◆ Stored dataset items
▬▬▬▬▬▬▬▬▬▬

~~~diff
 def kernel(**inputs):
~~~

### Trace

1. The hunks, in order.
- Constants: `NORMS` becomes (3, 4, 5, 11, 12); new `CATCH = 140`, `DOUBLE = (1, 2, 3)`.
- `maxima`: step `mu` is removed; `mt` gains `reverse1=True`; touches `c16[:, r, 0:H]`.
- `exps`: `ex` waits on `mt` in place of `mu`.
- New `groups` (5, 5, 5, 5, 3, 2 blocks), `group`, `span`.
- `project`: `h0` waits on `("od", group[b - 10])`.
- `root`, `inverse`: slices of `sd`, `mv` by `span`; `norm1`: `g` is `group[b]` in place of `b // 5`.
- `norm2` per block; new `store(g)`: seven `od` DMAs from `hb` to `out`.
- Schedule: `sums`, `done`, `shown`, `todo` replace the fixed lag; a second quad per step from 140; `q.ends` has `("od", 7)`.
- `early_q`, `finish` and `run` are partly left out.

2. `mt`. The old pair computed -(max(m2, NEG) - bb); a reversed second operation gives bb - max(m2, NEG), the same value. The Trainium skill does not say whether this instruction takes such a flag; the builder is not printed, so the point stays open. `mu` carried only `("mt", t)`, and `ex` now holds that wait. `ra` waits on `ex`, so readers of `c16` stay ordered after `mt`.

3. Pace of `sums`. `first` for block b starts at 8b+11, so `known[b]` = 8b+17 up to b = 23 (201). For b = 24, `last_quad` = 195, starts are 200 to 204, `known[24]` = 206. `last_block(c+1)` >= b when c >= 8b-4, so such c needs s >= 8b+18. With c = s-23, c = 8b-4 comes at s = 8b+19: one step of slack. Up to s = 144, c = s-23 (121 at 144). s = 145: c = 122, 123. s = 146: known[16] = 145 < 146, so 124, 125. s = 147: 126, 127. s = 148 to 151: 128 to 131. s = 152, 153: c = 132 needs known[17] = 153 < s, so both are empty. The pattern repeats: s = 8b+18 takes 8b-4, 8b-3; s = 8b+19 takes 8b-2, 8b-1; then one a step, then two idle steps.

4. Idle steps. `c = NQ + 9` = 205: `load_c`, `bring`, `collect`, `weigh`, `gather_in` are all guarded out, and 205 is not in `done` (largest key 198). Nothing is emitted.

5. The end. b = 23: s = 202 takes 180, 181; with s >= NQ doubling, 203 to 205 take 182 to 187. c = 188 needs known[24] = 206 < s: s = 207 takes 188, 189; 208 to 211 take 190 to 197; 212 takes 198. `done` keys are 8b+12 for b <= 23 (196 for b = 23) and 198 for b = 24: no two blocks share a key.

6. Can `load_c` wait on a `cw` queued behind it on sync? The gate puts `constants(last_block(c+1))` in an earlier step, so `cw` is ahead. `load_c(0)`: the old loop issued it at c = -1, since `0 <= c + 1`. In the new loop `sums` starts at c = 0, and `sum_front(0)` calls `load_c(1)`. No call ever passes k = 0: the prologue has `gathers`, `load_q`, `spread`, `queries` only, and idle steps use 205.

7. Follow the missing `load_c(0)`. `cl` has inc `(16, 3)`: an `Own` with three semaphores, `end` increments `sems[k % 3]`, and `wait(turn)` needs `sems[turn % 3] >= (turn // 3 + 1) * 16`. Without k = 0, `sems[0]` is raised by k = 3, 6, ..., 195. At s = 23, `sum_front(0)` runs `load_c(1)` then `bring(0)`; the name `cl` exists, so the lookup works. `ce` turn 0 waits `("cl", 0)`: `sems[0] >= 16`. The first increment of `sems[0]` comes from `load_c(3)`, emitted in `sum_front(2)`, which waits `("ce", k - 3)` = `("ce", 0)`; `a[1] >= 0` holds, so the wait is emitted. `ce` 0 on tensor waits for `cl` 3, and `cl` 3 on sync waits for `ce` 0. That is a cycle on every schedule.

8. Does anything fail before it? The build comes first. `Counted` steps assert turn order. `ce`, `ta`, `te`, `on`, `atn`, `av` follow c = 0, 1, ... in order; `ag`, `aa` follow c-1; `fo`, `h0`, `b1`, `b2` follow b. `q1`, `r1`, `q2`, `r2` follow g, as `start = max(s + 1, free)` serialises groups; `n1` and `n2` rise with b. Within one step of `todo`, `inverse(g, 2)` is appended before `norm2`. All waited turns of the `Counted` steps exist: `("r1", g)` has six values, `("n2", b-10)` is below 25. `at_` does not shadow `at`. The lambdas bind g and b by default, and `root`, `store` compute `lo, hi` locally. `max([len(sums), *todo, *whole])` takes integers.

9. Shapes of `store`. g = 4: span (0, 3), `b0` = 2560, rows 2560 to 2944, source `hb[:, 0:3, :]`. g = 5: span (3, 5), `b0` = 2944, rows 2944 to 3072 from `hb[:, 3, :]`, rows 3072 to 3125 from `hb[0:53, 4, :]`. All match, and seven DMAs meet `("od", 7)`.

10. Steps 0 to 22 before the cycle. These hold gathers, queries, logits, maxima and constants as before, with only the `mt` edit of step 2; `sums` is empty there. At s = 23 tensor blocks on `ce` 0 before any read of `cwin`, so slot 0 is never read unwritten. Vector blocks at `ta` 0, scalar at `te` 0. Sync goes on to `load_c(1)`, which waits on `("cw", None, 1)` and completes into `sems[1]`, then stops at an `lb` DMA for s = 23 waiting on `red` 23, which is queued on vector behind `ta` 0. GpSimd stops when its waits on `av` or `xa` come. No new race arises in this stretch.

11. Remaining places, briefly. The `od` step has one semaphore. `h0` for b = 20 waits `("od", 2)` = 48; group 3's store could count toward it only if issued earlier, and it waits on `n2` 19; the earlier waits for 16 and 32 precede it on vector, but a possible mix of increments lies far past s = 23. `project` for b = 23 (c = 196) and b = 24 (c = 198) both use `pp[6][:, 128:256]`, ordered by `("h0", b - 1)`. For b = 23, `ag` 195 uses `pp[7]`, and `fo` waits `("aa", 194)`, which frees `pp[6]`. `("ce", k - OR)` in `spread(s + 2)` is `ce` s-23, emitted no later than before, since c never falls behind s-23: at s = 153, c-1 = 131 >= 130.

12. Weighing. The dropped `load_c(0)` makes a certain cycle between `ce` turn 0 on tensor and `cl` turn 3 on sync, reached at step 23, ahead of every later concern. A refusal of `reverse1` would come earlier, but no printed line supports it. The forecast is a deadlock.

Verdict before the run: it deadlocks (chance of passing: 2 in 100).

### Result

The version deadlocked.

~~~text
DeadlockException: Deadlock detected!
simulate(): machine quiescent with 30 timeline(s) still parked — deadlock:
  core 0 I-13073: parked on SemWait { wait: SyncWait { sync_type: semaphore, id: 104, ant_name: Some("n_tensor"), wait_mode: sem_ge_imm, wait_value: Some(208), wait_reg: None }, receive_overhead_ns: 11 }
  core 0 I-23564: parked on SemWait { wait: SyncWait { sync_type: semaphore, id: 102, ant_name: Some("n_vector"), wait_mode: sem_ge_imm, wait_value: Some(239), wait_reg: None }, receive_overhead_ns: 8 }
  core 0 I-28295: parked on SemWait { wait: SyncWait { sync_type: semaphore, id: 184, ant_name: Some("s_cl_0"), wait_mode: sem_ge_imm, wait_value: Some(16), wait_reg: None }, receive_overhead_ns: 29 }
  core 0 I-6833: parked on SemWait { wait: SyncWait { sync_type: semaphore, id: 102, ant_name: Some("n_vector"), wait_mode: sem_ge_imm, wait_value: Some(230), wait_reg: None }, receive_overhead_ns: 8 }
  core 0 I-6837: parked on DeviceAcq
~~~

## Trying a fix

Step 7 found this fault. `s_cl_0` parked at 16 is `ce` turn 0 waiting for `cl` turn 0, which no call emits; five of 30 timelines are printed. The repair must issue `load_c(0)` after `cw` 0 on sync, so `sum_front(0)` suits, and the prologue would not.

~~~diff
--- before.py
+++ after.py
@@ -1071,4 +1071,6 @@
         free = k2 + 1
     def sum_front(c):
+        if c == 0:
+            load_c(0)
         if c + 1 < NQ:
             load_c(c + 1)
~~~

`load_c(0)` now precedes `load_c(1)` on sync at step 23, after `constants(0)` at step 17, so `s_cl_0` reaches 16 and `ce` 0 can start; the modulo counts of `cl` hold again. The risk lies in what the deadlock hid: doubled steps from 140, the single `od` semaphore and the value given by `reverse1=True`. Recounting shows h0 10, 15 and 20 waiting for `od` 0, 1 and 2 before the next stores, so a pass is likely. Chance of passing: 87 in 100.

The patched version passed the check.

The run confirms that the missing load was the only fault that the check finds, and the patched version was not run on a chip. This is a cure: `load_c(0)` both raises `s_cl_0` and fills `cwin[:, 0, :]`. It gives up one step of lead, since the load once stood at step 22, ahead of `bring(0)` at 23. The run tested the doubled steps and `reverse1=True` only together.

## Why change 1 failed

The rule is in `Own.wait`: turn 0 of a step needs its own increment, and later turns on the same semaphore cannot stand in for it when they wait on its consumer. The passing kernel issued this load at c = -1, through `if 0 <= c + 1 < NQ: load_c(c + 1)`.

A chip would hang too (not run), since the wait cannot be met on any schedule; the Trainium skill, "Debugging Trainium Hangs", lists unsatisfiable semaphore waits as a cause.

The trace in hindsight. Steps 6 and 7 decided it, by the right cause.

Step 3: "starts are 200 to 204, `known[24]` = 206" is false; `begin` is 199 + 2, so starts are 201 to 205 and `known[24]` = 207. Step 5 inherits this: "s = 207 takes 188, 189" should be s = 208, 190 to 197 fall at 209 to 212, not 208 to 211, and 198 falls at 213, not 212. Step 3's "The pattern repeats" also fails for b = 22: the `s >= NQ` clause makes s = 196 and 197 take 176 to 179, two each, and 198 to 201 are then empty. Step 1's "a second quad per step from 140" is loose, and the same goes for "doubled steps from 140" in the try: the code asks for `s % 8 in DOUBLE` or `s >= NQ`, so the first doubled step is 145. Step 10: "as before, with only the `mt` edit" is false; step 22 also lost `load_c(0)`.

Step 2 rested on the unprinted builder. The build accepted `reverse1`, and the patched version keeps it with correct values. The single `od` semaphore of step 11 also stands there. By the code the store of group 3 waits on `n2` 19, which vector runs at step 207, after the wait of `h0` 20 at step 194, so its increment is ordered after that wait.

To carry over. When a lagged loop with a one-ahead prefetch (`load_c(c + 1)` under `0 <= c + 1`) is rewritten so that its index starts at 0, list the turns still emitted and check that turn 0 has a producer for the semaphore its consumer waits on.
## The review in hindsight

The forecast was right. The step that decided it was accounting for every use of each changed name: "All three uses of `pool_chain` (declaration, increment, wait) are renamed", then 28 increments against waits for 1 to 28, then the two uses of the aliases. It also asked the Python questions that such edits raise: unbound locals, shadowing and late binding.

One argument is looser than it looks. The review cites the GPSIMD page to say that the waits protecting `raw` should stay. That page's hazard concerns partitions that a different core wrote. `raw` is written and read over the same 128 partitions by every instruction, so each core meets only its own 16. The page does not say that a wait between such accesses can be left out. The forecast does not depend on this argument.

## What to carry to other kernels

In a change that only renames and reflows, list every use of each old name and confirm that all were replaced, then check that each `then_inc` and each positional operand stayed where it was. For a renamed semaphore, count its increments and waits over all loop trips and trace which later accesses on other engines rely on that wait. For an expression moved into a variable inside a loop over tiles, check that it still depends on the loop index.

▬▬▬▬▬▬▬▬▬▬

◆ EXERCISE AIM
Search the records for the word "DMAs". Copy every line that has it.

◆ ANSWER SPACE
- `norm2` per block; new `store(g)`: seven `od` DMAs from `hb` to `out`.
9. Shapes of `store`. g = 4: span (0, 3), `b0` = 2560, rows 2560 to 2944, source `hb[:, 0:3, :]`. g = 5: span (3, 5), `b0` = 2944, rows 2944 to 3072 from `hb[:, 3, :]`, rows 3072 to 3125 from `hb[0:53, 4, :]`. All match, and seven DMAs meet `("od", 7)`.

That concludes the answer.